BY next weekend, every spare moment will be consumed by festive duties. Here’s how to enjoy your last bit of free time unbesmirched by Christmas.

Savour a peaceful walk through town

Currently you can stroll through your town centre with relatively minimal bustling. That won’t last. As Christmas approaches, the streets will be filled with market stalls selling shit nobody wants, and dawdling shoppers clogging up the pavement. You’re better off staying at home until January, so make the most of this final amble.

Gaze adoringly at your bank balance

God, would you just look at it. It’s just about in the black, and it’s even in double digits. You’ve worked really hard all year to get it into this condition, so you deserve a last, loving look before it plunges back down to minus a couple of grand. And that’s before you even factor in all the credit card debt you will undoubtedly accrue.

Bid your belt a fond farewell

You’ve had some good times this year, you and your belt. But like all good things, your time together has come to an end. You’re already filling out with mince pies, and things are only going to get more gluttonous the closer you get to the big day. Kiss it goodbye as you gently lay it into hibernation. You won’t see it again until April at the very earliest.

Take one last look at your tidy home

While not necessarily immaculate, your home is in pretty good order. The dirty dishes are sort of neatly piled up near the sink, and the floors are not strewn with scraps of wrapping paper and pine needles. This will all change in December, as you will be pressured into filling your home with pointless decorations, presents and people. Roll on the punishing misery of January.
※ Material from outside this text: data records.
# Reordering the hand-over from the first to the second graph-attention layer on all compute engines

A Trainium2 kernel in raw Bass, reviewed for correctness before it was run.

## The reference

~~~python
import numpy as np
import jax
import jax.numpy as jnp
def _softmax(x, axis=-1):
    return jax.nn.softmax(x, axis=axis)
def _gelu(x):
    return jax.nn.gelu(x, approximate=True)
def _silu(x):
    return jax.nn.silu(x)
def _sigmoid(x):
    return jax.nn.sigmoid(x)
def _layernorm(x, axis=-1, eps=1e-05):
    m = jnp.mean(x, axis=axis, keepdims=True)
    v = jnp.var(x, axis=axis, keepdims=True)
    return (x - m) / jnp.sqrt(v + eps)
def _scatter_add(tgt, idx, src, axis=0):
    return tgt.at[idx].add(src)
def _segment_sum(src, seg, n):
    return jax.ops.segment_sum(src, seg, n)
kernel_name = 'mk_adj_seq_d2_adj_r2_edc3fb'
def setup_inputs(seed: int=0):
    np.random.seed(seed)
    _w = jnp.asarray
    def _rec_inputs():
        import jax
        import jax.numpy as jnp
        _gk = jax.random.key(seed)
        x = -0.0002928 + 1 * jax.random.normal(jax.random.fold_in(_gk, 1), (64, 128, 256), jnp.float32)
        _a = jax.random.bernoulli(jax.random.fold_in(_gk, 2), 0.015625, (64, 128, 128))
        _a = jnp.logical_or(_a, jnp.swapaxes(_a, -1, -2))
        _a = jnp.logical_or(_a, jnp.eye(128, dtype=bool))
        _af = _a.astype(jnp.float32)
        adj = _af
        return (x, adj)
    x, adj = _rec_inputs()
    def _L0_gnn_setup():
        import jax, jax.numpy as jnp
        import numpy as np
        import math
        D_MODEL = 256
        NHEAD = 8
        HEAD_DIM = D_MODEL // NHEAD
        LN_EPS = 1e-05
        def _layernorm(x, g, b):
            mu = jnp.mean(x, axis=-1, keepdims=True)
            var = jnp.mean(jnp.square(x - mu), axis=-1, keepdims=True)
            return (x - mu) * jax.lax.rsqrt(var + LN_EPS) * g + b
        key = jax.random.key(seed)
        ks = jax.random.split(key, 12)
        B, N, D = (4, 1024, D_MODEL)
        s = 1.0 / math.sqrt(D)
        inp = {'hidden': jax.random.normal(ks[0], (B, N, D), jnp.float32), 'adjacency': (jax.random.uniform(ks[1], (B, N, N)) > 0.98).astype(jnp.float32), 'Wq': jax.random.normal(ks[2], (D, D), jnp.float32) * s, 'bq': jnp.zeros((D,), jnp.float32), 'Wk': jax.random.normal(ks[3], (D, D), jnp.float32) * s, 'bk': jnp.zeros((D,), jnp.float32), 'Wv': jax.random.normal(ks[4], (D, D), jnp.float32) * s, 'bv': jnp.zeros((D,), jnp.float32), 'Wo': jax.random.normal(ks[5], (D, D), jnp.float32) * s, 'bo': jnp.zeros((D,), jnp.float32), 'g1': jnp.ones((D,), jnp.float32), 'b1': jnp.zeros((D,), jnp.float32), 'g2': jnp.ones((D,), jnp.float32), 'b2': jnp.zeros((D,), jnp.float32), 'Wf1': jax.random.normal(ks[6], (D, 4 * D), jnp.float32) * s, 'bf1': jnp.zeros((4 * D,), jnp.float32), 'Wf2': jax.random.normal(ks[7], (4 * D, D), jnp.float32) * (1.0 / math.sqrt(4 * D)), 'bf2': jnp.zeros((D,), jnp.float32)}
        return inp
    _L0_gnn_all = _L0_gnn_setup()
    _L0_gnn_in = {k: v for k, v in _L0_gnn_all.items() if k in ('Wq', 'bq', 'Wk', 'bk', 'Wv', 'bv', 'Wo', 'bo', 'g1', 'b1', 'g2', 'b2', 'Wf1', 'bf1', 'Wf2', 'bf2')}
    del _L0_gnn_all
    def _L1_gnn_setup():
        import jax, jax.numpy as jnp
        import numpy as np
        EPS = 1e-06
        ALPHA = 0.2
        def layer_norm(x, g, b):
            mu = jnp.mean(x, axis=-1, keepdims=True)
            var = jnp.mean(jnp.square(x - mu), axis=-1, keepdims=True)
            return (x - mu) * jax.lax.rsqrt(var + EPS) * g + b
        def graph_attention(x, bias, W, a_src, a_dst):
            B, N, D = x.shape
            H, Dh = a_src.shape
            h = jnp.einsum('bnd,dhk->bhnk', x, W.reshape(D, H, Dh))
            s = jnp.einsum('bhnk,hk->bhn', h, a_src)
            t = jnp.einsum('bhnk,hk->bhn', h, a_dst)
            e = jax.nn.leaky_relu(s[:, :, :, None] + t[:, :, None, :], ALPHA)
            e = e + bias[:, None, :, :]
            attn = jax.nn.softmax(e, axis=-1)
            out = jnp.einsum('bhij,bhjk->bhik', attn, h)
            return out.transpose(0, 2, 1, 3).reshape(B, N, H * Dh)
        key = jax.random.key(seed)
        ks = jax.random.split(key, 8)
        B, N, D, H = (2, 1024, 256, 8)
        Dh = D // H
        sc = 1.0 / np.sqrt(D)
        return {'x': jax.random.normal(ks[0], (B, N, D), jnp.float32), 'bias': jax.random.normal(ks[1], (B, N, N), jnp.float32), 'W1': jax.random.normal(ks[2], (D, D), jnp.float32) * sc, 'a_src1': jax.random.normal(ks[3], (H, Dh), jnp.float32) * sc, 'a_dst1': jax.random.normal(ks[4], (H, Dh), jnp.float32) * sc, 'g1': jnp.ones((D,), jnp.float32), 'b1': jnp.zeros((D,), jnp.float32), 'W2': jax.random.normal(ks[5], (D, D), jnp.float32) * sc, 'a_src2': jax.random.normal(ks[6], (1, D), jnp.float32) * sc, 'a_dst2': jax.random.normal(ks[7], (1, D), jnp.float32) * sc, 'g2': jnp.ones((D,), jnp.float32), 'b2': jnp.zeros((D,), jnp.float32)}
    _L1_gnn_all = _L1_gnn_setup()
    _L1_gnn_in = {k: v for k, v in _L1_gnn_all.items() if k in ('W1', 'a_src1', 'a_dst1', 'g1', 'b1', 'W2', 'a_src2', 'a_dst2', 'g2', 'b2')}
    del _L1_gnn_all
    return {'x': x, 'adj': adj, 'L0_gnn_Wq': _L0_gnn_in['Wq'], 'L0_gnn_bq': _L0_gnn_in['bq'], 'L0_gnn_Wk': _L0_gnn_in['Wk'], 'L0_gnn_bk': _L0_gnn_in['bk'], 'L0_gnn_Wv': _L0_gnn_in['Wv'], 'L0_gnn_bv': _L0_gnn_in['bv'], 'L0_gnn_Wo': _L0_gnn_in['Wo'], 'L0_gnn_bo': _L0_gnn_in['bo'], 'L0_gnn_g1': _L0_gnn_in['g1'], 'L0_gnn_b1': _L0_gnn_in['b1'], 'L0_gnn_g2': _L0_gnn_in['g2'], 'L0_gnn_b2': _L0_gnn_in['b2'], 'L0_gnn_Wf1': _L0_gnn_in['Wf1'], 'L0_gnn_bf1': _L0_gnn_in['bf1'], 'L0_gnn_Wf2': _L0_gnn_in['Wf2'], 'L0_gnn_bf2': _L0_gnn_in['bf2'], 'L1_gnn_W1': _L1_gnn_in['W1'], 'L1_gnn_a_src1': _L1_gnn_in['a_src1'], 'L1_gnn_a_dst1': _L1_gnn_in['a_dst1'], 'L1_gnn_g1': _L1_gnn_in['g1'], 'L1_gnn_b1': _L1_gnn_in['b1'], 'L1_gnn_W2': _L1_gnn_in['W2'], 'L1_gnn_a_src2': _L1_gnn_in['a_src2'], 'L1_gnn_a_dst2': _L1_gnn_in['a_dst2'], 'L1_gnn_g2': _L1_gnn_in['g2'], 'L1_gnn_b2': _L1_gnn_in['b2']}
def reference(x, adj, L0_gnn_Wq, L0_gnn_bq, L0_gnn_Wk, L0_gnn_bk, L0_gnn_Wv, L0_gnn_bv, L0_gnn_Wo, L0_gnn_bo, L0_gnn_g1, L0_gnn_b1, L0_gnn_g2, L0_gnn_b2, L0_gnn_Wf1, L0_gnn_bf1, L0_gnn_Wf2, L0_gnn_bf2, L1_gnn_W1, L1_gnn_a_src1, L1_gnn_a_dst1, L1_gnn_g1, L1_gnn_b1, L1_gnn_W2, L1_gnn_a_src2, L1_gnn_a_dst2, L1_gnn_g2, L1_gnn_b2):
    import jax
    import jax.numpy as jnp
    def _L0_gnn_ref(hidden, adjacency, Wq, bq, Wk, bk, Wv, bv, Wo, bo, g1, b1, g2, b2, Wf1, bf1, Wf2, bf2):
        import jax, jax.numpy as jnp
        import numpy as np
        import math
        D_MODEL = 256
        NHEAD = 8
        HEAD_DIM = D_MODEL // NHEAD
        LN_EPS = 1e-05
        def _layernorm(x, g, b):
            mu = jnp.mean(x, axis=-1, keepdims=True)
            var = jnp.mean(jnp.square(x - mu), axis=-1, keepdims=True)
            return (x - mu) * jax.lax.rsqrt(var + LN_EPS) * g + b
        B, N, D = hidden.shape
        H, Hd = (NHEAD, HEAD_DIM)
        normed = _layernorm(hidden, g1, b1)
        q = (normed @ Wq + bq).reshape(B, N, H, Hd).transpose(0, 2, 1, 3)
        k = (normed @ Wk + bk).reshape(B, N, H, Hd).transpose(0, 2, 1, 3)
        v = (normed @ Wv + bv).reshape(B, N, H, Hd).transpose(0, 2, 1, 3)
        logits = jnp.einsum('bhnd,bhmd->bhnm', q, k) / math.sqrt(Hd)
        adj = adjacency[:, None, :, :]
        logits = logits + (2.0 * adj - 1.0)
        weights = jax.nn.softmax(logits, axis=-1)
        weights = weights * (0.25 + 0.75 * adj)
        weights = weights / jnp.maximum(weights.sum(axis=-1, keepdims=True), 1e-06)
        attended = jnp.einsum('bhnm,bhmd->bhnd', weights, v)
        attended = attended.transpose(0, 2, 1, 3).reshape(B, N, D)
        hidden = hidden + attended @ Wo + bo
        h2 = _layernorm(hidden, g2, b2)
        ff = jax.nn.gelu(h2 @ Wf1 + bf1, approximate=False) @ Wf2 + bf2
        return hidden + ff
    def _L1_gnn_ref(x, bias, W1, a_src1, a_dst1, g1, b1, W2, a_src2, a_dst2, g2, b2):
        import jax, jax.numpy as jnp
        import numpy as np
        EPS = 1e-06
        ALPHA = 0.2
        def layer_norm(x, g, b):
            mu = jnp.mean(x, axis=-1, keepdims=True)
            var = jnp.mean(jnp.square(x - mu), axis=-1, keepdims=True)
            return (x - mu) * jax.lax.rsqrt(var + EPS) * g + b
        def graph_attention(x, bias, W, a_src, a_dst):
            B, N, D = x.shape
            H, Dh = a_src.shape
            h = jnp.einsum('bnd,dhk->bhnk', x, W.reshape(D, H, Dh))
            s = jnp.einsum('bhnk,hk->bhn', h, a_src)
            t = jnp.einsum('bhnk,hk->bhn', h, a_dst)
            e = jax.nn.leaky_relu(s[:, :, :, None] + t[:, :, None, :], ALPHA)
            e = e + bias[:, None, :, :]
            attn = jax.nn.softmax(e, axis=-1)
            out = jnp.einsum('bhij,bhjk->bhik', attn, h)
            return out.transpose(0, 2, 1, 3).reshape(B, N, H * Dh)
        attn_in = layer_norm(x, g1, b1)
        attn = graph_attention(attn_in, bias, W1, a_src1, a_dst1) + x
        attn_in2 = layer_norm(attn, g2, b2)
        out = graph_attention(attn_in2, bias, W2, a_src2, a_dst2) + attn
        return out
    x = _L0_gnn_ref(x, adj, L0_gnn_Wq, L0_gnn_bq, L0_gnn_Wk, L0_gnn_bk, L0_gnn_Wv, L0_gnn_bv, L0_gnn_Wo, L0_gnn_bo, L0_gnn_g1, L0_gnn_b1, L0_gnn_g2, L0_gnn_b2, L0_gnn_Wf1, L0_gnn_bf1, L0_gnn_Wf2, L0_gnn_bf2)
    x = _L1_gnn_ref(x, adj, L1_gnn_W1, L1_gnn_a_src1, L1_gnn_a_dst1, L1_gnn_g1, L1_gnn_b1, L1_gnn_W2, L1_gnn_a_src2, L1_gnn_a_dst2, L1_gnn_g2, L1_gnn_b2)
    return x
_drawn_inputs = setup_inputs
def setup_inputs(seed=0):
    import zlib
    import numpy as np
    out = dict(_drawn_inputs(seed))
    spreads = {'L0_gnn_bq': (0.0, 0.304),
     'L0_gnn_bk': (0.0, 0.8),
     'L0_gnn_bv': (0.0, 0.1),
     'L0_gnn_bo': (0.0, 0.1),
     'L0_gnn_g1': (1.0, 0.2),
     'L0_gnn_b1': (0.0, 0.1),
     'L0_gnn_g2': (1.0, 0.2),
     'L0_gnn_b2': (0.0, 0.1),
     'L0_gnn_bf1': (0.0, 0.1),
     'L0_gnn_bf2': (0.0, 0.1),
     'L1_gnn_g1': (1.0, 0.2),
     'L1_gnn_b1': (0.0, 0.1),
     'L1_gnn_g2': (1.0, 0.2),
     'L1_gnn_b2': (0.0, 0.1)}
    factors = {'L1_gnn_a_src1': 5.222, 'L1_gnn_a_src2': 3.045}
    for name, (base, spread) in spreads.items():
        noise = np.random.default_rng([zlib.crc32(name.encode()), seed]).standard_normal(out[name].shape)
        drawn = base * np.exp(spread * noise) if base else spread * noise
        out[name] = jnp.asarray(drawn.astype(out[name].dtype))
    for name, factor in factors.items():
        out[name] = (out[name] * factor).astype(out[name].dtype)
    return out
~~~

Relish not having to go anywhere or do anything

What do people get up to in the last weekend of November? A sweet, glorious f**k all. This is the calm before the storm of Christmas, where you will be forced to shop and wrap and endure in-laws, so savour it. Nobody would even blame you if you stayed in bed for 48 hours scrolling through your phone. You’re going to need to save your energy for the next few stressful weeks.